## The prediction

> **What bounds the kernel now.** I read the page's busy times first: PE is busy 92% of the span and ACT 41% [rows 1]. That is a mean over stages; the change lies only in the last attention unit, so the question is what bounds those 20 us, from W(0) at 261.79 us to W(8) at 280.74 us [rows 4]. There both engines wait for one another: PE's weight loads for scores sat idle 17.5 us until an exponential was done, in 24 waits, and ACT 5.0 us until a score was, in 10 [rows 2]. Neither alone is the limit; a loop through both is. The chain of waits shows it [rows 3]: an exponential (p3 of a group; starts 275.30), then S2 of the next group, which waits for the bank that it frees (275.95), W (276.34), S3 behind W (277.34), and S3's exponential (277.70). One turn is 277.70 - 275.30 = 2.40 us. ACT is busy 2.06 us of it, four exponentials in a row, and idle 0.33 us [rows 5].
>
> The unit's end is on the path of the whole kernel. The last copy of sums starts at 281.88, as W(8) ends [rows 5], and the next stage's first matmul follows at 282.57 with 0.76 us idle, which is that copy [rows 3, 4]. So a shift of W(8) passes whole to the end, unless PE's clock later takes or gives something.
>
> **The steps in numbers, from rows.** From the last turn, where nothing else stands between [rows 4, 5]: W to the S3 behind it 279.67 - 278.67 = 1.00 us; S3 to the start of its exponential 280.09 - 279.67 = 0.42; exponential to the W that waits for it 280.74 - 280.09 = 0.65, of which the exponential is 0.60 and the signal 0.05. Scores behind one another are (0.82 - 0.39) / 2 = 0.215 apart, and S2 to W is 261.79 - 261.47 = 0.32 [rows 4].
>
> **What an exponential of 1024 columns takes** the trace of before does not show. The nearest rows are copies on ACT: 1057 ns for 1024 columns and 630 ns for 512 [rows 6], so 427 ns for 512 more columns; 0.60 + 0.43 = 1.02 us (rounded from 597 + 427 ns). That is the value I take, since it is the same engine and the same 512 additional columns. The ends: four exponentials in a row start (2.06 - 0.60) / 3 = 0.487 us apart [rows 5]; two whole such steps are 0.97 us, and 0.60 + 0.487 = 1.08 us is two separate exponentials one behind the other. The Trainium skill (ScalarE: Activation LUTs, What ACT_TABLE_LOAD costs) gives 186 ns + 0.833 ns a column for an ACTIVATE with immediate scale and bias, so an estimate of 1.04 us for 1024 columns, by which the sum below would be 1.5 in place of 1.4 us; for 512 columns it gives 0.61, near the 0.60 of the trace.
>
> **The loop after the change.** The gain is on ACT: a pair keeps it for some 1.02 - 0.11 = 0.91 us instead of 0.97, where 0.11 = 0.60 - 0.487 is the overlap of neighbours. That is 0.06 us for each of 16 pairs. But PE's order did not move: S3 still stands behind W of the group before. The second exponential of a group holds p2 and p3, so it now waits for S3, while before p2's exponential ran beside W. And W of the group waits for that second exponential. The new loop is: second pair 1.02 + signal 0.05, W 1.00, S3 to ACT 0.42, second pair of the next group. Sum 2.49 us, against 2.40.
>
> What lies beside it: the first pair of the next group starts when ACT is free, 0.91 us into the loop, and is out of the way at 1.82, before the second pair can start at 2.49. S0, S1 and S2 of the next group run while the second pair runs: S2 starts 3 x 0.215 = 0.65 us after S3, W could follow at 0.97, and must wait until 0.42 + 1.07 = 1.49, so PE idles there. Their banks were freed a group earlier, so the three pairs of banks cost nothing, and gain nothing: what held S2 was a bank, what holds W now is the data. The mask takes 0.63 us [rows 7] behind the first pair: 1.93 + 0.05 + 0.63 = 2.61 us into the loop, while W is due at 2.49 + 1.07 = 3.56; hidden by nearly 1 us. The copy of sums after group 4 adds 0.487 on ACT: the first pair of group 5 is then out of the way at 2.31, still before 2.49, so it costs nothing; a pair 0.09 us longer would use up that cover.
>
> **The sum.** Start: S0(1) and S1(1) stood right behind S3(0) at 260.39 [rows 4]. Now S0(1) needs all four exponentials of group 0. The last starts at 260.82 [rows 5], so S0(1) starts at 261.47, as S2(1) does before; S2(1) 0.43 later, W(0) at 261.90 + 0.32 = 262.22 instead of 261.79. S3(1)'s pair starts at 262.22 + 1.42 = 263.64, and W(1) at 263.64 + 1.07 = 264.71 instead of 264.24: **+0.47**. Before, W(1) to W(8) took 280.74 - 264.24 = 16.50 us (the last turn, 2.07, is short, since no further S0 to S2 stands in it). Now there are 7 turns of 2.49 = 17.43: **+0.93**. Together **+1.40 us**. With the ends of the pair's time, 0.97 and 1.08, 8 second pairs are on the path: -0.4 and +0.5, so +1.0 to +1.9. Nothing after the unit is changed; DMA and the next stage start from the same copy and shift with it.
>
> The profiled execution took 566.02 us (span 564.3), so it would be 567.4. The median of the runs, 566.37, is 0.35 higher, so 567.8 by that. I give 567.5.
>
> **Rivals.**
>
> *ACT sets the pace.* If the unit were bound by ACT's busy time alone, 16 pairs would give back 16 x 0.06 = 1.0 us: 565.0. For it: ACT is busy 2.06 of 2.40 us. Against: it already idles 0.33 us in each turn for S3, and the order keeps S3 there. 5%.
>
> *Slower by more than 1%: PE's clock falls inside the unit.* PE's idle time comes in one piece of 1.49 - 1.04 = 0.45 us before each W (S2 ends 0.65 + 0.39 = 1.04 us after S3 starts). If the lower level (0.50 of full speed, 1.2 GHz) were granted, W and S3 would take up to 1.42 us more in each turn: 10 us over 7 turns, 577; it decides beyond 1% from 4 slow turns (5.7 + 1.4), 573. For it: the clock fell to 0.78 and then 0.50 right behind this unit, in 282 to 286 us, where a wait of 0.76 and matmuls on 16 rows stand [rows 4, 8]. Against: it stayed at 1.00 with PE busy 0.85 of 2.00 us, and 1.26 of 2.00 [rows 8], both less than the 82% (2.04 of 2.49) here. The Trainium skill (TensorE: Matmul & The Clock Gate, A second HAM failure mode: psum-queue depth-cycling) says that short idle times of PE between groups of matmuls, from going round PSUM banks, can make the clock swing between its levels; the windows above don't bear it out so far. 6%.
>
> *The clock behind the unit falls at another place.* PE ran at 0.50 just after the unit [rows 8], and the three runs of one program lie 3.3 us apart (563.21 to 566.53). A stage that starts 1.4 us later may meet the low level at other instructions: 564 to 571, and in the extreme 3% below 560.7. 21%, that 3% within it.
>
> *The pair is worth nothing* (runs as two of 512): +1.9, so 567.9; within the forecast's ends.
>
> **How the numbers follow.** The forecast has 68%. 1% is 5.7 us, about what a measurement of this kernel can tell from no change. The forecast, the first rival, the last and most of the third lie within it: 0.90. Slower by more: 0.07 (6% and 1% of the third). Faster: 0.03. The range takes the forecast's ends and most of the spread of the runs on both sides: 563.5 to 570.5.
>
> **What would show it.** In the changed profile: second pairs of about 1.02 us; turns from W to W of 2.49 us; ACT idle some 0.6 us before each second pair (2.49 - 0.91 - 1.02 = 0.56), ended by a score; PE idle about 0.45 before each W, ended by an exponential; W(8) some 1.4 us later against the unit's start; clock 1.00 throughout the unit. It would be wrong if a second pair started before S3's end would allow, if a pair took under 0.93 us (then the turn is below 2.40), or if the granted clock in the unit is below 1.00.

________________

Required action
Give the complete listing again, exactly as it appears above.

Reply
## The prediction

> **What bounds the kernel now.** I read the page's busy times first: PE is busy 92% of the span and ACT 41% [rows 1]. That is a mean over stages; the change lies only in the last attention unit, so the question is what bounds those 20 us, from W(0) at 261.79 us to W(8) at 280.74 us [rows 4]. There both engines wait for one another: PE's weight loads for scores sat idle 17.5 us until an exponential was done, in 24 waits, and ACT 5.0 us until a score was, in 10 [rows 2]. Neither alone is the limit; a loop through both is. The chain of waits shows it [rows 3]: an exponential (p3 of a group; starts 275.30), then S2 of the next group, which waits for the bank that it frees (275.95), W (276.34), S3 behind W (277.34), and S3's exponential (277.70). One turn is 277.70 - 275.30 = 2.40 us. ACT is busy 2.06 us of it, four exponentials in a row, and idle 0.33 us [rows 5].
>
> The unit's end is on the path of the whole kernel. The last copy of sums starts at 281.88, as W(8) ends [rows 5], and the next stage's first matmul follows at 282.57 with 0.76 us idle, which is that copy [rows 3, 4]. So a shift of W(8) passes whole to the end, unless PE's clock later takes or gives something.
>
> **The steps in numbers, from rows.** From the last turn, where nothing else stands between [rows 4, 5]: W to the S3 behind it 279.67 - 278.67 = 1.00 us; S3 to the start of its exponential 280.09 - 279.67 = 0.42; exponential to the W that waits for it 280.74 - 280.09 = 0.65, of which the exponential is 0.60 and the signal 0.05. Scores behind one another are (0.82 - 0.39) / 2 = 0.215 apart, and S2 to W is 261.79 - 261.47 = 0.32 [rows 4].
>
> **What an exponential of 1024 columns takes** the trace of before does not show. The nearest rows are copies on ACT: 1057 ns for 1024 columns and 630 ns for 512 [rows 6], so 427 ns for 512 more columns; 0.60 + 0.43 = 1.02 us (rounded from 597 + 427 ns). That is the value I take, since it is the same engine and the same 512 additional columns. The ends: four exponentials in a row start (2.06 - 0.60) / 3 = 0.487 us apart [rows 5]; two whole such steps are 0.97 us, and 0.60 + 0.487 = 1.08 us is two separate exponentials one behind the other. The Trainium skill (ScalarE: Activation LUTs, What ACT_TABLE_LOAD costs) gives 186 ns + 0.833 ns a column for an ACTIVATE with immediate scale and bias, so an estimate of 1.04 us for 1024 columns, by which the sum below would be 1.5 in place of 1.4 us; for 512 columns it gives 0.61, near the 0.60 of the trace.
>
> **The loop after the change.** The gain is on ACT: a pair keeps it for some 1.02 - 0.11 = 0.91 us instead of 0.97, where 0.11 = 0.60 - 0.487 is the overlap of neighbours. That is 0.06 us for each of 16 pairs. But PE's order did not move: S3 still stands behind W of the group before. The second exponential of a group holds p2 and p3, so it now waits for S3, while before p2's exponential ran beside W. And W of the group waits for that second exponential. The new loop is: second pair 1.02 + signal 0.05, W 1.00, S3 to ACT 0.42, second pair of the next group. Sum 2.49 us, against 2.40.
>
> What lies beside it: the first pair of the next group starts when ACT is free, 0.91 us into the loop, and is out of the way at 1.82, before the second pair can start at 2.49. S0, S1 and S2 of the next group run while the second pair runs: S2 starts 3 x 0.215 = 0.65 us after S3, W could follow at 0.97, and must wait until 0.42 + 1.07 = 1.49, so PE idles there. Their banks were freed a group earlier, so the three pairs of banks cost nothing, and gain nothing: what held S2 was a bank, what holds W now is the data. The mask takes 0.63 us [rows 7] behind the first pair: 1.93 + 0.05 + 0.63 = 2.61 us into the loop, while W is due at 2.49 + 1.07 = 3.56; hidden by nearly 1 us. The copy of sums after group 4 adds 0.487 on ACT: the first pair of group 5 is then out of the way at 2.31, still before 2.49, so it costs nothing; a pair 0.09 us longer would use up that cover.
>
> **The sum.** Start: S0(1) and S1(1) stood right behind S3(0) at 260.39 [rows 4]. Now S0(1) needs all four exponentials of group 0. The last starts at 260.82 [rows 5], so S0(1) starts at 261.47, as S2(1) does before; S2(1) 0.43 later, W(0) at 261.90 + 0.32 = 262.22 instead of 261.79. S3(1)'s pair starts at 262.22 + 1.42 = 263.64, and W(1) at 263.64 + 1.07 = 264.71 instead of 264.24: **+0.47**. Before, W(1) to W(8) took 280.74 - 264.24 = 16.50 us (the last turn, 2.07, is short, since no further S0 to S2 stands in it). Now there are 7 turns of 2.49 = 17.43: **+0.93**. Together **+1.40 us**. With the ends of the pair's time, 0.97 and 1.08, 8 second pairs are on the path: -0.4 and +0.5, so +1.0 to +1.9. Nothing after the unit is changed; DMA and the next stage start from the same copy and shift with it.
>
> The profiled execution took 566.02 us (span 564.3), so it would be 567.4. The median of the runs, 566.37, is 0.35 higher, so 567.8 by that. I give 567.5.
>
> **Rivals.**
>
> *ACT sets the pace.* If the unit were bound by ACT's busy time alone, 16 pairs would give back 16 x 0.06 = 1.0 us: 565.0. For it: ACT is busy 2.06 of 2.40 us. Against: it already idles 0.33 us in each turn for S3, and the order keeps S3 there. 5%.
>
> *Slower by more than 1%: PE's clock falls inside the unit.* PE's idle time comes in one piece of 1.49 - 1.04 = 0.45 us before each W (S2 ends 0.65 + 0.39 = 1.04 us after S3 starts). If the lower level (0.50 of full speed, 1.2 GHz) were granted, W and S3 would take up to 1.42 us more in each turn: 10 us over 7 turns, 577; it decides beyond 1% from 4 slow turns (5.7 + 1.4), 573. For it: the clock fell to 0.78 and then 0.50 right behind this unit, in 282 to 286 us, where a wait of 0.76 and matmuls on 16 rows stand [rows 4, 8]. Against: it stayed at 1.00 with PE busy 0.85 of 2.00 us, and 1.26 of 2.00 [rows 8], both less than the 82% (2.04 of 2.49) here. The Trainium skill (TensorE: Matmul & The Clock Gate, A second HAM failure mode: psum-queue depth-cycling) says that short idle times of PE between groups of matmuls, from going round PSUM banks, can make the clock swing between its levels; the windows above don't bear it out so far. 6%.
>
> *The clock behind the unit falls at another place.* PE ran at 0.50 just after the unit [rows 8], and the three runs of one program lie 3.3 us apart (563.21 to 566.53). A stage that starts 1.4 us later may meet the low level at other instructions: 564 to 571, and in the extreme 3% below 560.7. 21%, that 3% within it.
>
> *The pair is worth nothing* (runs as two of 512): +1.9, so 567.9; within the forecast's ends.
>
> **How the numbers follow.** The forecast has 68%. 1% is 5.7 us, about what a measurement of this kernel can tell from no change. The forecast, the first rival, the last and most of the third lie within it: 0.90. Slower by more: 0.07 (6% and 1% of the third). Faster: 0.03. The range takes the forecast's ends and most of the spread of the runs on both sides: 563.5 to 570.5.
>
> **What would show it.** In the changed profile: second pairs of about 1.02 us; turns from W to W of 2.49 us; ACT idle some 0.6 us before each second pair (2.49 - 0.91 - 1.02 = 0.56), ended by a score; PE idle about 0.45 before each W, ended by an exponential; W(8) some 1.4 us later against the unit's start; clock 1.00 throughout the unit. It would be wrong if a second pair started before S3's end would allow, if a pair took under 0.93 us (then the turn is below 2.40), or if the granted clock in the unit is below 1.00.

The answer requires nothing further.